Study material
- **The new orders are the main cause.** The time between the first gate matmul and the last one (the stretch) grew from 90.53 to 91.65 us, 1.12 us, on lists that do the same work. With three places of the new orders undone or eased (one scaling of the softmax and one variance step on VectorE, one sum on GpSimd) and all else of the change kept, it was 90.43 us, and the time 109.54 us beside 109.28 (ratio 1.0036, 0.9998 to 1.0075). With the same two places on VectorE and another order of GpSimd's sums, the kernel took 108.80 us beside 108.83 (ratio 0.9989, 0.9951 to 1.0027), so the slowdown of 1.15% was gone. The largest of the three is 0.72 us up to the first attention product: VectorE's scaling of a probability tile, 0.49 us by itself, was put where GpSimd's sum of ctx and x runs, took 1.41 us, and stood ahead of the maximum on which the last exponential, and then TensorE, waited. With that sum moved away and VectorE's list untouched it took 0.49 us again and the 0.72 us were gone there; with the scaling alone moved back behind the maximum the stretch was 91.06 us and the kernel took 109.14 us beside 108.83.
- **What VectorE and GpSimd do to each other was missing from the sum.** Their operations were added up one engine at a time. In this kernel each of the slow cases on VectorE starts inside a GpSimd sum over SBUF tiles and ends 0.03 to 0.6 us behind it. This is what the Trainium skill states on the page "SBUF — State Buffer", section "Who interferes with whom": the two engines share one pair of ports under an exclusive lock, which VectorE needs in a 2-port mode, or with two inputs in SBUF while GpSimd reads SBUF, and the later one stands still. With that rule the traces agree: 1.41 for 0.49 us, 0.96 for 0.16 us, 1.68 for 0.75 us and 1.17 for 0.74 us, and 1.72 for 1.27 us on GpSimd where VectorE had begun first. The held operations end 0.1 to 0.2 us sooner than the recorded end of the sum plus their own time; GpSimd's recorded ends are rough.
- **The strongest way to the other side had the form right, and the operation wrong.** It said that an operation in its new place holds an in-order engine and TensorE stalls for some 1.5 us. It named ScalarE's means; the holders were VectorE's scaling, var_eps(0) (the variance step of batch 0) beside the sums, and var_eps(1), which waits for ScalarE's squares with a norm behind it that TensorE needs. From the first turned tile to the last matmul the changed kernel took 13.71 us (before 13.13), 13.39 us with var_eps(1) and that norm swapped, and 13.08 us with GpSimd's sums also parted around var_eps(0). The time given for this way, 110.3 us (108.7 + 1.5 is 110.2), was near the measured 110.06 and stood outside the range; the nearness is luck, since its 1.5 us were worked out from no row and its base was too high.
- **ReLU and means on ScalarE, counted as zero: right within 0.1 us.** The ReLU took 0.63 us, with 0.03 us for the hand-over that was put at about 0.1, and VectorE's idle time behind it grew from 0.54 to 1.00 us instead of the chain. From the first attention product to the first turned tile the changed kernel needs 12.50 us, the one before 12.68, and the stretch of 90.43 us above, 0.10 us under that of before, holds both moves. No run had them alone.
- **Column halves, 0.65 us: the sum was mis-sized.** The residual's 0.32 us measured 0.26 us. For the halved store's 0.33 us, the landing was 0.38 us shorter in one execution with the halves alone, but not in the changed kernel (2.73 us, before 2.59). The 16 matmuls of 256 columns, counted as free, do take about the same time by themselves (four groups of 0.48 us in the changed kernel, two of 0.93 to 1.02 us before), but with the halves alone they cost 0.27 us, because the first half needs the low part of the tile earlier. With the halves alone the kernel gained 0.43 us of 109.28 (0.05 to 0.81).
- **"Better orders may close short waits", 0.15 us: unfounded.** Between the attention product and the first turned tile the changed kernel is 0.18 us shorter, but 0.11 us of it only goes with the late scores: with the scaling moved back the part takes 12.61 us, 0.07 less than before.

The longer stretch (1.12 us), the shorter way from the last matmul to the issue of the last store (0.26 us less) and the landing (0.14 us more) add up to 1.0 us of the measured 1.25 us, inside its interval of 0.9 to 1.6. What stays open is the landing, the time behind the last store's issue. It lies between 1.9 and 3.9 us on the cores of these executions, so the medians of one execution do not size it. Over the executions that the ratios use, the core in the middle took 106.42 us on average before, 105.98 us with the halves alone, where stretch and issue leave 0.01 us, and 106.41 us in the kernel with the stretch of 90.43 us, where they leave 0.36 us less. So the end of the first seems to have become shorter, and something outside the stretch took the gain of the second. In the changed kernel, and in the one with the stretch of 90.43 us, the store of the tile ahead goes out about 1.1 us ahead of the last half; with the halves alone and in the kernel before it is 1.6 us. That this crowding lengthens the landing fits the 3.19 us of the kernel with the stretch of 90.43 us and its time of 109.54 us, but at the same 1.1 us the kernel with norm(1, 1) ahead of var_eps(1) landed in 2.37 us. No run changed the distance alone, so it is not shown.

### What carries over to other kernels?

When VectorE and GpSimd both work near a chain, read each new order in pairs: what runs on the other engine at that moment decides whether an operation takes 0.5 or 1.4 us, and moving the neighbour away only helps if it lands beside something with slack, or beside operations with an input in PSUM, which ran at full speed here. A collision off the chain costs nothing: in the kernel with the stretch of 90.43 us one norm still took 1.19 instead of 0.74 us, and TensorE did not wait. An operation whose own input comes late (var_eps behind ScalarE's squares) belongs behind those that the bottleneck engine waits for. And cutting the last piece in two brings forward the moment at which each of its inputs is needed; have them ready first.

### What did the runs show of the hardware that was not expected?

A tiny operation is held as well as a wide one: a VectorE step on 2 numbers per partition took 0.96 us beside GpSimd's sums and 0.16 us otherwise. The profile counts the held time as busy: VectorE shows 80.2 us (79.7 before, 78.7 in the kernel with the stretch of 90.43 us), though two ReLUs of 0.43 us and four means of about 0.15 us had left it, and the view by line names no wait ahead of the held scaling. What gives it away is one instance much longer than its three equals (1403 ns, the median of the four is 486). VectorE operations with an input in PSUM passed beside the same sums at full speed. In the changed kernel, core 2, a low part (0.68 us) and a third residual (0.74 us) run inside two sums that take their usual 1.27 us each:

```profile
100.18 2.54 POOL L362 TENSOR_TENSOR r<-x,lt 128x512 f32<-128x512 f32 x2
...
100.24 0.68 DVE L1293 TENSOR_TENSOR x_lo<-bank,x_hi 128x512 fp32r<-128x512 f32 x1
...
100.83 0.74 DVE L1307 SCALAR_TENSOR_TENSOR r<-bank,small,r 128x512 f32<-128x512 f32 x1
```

What needs to be done
Take the word "bank" and find each line of the material that contains it. Copy those lines.

Reply to the task
100.24 0.68 DVE L1293 TENSOR_TENSOR x_lo<-bank,x_hi 128x512 fp32r<-128x512 f32 x1
100.83 0.74 DVE L1307 SCALAR_TENSOR_TENSOR r<-bank,small,r 128x512 f32<-128x512 f32 x1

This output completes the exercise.